第一話 準備
少女は緊張した面持ちで、しかし熱心に商品を見ていた。
ほこりが舞う古ぼけた店内のショーケースには、最新型の銃が陳列してあった。そのなかでもとりわけ携行性の良い、それでいて威力の高そうな銃を見ながら、これが欲しいと、レジの後ろに座って何かの雑誌を読んでいる店主に向かって言った。
店主の老人は眼鏡のずれを直して、発言の主、まだ十六か十七くらいの少女をまじまじと見つめた。
「いくらここが貧乏人とアウトローの都市ジオフロントであっても、君みたいな若い女の子が持つようなもんじゃないね。それともお嬢さん、この都市で詮索するのはご法度だが、何か訳ありかな?」
「えっと……。その、モンスター退治とか……」
店主の老人が疑わしそうに白眉をひそめた。少女の言うことを信じていない様子だった。
店主はしわがれ声で少女を追い払う。
「そんなことは賞金稼ぎどもに任せておけばいい。もう帰ることだな。お嬢さんに売れるものはないよ」
「私、賞金稼ぎ志望なんです。どうしても必要なものなんです。お願いします」絞り出すような声で少女は言ってお辞儀した。

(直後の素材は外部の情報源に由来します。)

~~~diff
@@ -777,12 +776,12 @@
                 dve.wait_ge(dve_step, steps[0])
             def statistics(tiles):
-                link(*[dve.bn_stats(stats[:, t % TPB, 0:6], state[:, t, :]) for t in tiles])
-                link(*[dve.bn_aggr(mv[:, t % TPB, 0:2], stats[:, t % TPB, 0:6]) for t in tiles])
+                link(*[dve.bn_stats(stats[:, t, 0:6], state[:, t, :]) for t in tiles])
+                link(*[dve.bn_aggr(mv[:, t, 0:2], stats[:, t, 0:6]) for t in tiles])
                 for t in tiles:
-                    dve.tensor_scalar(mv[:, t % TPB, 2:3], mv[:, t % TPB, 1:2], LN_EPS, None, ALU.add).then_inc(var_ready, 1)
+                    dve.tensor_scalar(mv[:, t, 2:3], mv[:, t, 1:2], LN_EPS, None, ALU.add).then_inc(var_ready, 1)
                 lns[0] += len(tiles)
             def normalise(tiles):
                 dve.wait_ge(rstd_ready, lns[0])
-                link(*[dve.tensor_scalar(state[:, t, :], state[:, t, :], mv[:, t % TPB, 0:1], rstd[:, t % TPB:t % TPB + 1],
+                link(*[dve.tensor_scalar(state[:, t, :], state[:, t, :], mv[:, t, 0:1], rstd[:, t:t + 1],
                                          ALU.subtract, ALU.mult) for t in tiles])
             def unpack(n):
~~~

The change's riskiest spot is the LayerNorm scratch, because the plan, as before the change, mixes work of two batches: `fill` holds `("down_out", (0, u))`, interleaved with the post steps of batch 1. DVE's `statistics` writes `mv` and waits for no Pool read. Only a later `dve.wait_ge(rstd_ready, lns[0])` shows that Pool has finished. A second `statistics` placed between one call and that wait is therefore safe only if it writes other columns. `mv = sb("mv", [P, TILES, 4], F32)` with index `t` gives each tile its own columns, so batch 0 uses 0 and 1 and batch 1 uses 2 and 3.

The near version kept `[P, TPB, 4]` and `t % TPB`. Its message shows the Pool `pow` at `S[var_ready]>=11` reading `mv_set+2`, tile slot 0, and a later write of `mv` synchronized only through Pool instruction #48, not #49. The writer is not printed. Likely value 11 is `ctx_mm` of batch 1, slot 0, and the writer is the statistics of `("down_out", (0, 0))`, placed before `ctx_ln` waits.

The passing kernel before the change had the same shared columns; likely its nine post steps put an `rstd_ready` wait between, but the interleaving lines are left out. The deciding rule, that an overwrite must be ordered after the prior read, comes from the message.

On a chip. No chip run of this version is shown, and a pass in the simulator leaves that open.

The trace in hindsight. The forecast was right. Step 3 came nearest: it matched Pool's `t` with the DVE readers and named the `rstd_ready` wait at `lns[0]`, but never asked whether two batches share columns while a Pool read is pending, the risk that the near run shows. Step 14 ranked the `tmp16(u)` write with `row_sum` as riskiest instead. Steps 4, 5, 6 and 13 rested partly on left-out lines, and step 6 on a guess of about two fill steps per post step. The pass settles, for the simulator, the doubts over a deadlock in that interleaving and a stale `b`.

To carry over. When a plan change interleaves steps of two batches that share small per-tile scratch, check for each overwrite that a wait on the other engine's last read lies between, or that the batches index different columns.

少女の様子に真に迫ったものがあったのだろう。店主は少女の言葉を信じたようだ。
店主は一瞬悲しそうな顔をすると、独り言のように、
「お嬢さんのような若い娘が賞金稼ぎなどとは世も末だな。まあ一攫千金当てて、貧困から抜け出したいのもわかるが……。そういえば明日は勇者のパレードがあるな。くれぐれも伝説になろうとか思うなよ。功績を焦ったところで命を無駄にするだけだ。勇者は目指さず地味な小さい仕事をやっていくんだ」と言って、銃を売ってくれた。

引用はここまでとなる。